Why Can't Google Crawl with this .htaccess

Forum Moderators: phranque

Message Too Old, No Replies

Why Can't Google Crawl with this .htaccess

bennyb3bil

3:28 am on Feb 18, 2009 (gmt 0)

Working on a friend's site for him.. he's having problems getting google to crawl his site. I fixed a bunch of sitemap issues he already had and finally got it to go through without sitemat errors, but now google is giving a 4xx error in webmaster tools under the "Errors for URLs in Sitemaps" category under web crawl.

Here's what he has in his .htaccess

<IfModule mod_rewrite.c>
RewriteEngine On
RewriteBase /
RewriteCond %{REQUEST_FILENAME} !-f
RewriteCond %{REQUEST_FILENAME} !-d
RewriteRule . /index.php [L]
</IfModule>

When I remove any of this, the simple links to posts on his site no longer work.. he's using wordpress 2.7 as cms.

Any ideas?

jdMorgan

4:08 am on Feb 18, 2009 (gmt 0)

That's the standard WordPress code, and unlikely to be the cause of the problem.

All it does is rewrite any request for any non-blank URL-path to WordPress, as long as that URL-path does not resolve to a physically-existing file or directory.
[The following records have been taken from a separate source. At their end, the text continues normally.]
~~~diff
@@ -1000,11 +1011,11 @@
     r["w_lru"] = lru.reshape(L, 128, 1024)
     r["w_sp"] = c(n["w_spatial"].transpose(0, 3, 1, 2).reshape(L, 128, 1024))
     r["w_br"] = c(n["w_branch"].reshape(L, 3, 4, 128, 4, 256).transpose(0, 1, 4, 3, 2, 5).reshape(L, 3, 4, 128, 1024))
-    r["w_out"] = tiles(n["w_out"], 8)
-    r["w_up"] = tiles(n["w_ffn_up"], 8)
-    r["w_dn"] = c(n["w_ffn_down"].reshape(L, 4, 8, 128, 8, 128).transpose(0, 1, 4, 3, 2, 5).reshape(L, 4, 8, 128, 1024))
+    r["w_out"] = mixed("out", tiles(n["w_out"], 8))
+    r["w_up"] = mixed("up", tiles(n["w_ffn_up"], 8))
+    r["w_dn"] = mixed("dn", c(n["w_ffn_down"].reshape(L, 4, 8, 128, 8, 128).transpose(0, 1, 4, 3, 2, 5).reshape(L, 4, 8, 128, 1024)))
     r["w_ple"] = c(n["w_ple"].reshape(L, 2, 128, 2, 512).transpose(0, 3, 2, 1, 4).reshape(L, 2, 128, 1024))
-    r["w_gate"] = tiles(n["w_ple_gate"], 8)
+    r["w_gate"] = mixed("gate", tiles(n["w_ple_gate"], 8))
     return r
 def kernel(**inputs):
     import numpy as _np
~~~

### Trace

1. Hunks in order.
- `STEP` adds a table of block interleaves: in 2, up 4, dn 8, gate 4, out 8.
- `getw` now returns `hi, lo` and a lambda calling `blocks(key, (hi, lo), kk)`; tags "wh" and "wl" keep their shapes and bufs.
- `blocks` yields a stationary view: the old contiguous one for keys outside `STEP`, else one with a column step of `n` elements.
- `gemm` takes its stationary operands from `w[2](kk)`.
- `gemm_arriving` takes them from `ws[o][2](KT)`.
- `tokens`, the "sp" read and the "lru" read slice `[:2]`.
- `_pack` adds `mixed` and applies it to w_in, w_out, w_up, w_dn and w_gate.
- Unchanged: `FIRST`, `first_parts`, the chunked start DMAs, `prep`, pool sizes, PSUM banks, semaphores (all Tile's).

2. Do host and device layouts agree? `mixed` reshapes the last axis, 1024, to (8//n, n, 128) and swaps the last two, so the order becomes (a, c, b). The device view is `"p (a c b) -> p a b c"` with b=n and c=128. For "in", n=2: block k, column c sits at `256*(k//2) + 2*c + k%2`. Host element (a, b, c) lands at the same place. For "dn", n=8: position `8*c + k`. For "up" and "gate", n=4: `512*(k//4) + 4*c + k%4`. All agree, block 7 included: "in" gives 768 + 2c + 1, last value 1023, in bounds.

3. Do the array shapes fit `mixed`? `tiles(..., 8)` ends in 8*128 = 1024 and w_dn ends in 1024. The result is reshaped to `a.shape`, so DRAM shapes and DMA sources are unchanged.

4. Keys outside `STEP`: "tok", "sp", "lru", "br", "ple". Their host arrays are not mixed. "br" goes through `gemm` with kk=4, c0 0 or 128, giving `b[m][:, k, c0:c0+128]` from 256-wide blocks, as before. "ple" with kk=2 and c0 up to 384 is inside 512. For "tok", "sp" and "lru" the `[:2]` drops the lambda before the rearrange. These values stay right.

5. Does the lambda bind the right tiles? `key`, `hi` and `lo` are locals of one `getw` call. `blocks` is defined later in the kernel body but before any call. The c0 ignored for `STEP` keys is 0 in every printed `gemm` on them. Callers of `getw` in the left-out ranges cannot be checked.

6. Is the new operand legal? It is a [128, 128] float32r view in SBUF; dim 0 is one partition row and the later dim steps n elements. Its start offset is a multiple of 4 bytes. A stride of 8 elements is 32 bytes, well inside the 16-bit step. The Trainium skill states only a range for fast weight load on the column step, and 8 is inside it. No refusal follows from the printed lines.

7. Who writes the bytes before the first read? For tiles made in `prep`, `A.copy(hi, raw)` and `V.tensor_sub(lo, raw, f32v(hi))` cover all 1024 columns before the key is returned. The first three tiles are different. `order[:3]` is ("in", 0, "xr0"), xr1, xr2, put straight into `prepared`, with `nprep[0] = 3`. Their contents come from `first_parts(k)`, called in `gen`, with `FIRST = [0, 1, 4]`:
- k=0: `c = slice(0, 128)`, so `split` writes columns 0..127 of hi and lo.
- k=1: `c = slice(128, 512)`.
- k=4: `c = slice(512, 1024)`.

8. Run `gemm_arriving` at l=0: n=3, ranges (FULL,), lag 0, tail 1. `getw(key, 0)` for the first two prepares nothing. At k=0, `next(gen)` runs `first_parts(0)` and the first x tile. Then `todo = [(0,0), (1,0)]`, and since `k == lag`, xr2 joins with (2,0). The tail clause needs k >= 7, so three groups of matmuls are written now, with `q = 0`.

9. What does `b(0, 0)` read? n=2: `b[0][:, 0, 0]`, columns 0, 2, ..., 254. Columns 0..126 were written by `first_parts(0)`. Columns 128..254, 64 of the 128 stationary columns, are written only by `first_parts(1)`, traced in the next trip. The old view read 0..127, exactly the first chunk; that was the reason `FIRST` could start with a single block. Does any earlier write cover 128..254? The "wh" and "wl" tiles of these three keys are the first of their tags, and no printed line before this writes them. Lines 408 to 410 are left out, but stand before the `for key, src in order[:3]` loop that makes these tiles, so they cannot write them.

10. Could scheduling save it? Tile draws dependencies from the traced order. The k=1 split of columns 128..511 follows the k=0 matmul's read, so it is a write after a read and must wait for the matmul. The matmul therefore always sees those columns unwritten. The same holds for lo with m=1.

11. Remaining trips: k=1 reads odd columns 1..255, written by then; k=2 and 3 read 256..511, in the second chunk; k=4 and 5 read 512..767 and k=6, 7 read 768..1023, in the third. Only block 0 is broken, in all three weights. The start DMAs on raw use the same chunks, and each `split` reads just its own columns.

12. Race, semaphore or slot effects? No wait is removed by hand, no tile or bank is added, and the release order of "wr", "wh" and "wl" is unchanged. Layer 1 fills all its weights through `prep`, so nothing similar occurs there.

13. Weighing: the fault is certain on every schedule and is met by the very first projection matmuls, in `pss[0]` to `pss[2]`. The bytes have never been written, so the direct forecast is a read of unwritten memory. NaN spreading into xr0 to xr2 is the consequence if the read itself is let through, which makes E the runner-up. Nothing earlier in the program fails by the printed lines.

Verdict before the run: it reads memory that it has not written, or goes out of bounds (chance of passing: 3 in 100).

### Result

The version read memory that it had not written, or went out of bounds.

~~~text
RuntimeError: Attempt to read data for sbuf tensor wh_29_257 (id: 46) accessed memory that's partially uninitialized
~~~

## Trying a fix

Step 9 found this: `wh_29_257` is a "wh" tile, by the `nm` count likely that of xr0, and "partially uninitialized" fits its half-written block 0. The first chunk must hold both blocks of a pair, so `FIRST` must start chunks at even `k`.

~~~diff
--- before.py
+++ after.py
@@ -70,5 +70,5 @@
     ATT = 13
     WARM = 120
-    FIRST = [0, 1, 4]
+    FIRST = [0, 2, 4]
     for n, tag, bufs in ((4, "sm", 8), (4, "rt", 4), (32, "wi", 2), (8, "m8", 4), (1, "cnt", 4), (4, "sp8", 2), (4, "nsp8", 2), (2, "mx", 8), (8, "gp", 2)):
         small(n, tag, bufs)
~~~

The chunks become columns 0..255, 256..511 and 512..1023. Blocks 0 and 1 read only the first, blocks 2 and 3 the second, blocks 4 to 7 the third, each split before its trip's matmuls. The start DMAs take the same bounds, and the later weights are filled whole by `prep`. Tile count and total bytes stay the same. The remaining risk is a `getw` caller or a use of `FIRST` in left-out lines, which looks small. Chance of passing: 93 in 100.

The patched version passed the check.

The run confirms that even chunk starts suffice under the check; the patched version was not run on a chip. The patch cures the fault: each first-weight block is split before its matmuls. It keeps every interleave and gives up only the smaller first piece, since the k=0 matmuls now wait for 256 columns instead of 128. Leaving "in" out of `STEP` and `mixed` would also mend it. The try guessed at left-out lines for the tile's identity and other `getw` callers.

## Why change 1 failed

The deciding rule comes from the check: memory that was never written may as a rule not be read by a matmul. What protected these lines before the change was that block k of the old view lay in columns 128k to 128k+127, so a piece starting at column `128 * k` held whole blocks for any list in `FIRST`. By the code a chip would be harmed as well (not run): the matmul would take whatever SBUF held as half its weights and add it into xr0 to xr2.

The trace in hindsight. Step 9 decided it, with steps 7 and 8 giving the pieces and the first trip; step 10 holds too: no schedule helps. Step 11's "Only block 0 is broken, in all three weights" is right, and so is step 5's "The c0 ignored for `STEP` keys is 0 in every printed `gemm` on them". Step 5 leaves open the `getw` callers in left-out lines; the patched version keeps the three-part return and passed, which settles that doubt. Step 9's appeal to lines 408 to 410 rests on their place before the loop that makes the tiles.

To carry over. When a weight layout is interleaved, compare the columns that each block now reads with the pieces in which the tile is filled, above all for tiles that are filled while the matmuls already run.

So if you have a "real" file named "blah.html" then a request for example.com/blah.html won't go to WordPress, but will get that real file instead. If the file does not exist, then the request is passed to WordPress, and WP takes care of deciding if any content can be served for that requested URL.

Check that the entries in sitemap.xml correspond exactly to the canonical domain and URLs on the site -- No "www versus non-www" or casing discrepancies should be allowed. Also, beware that WMT reports can be quite stale; Allow several weeks for your changes to be reflected in those reports, especially if this site isn't completely crawled on a weekly or daily basis.

Also check the robots.txt file and make sure its structure and syntax are 100% correct. If there isn't a robots.txt file, then that request too will be passed to WordPress...

Also be aware that some hosts may block search engine spiders at the firewall, either due to what they deem to be excessive crawling, or simply due to an error.

Jim

bennyb3bil

6:15 pm on Feb 18, 2009 (gmt 0)

Thanks so much for your insight Jim. I will check all of the issues you've mentioned.

I will let you know when/how it gets resolved.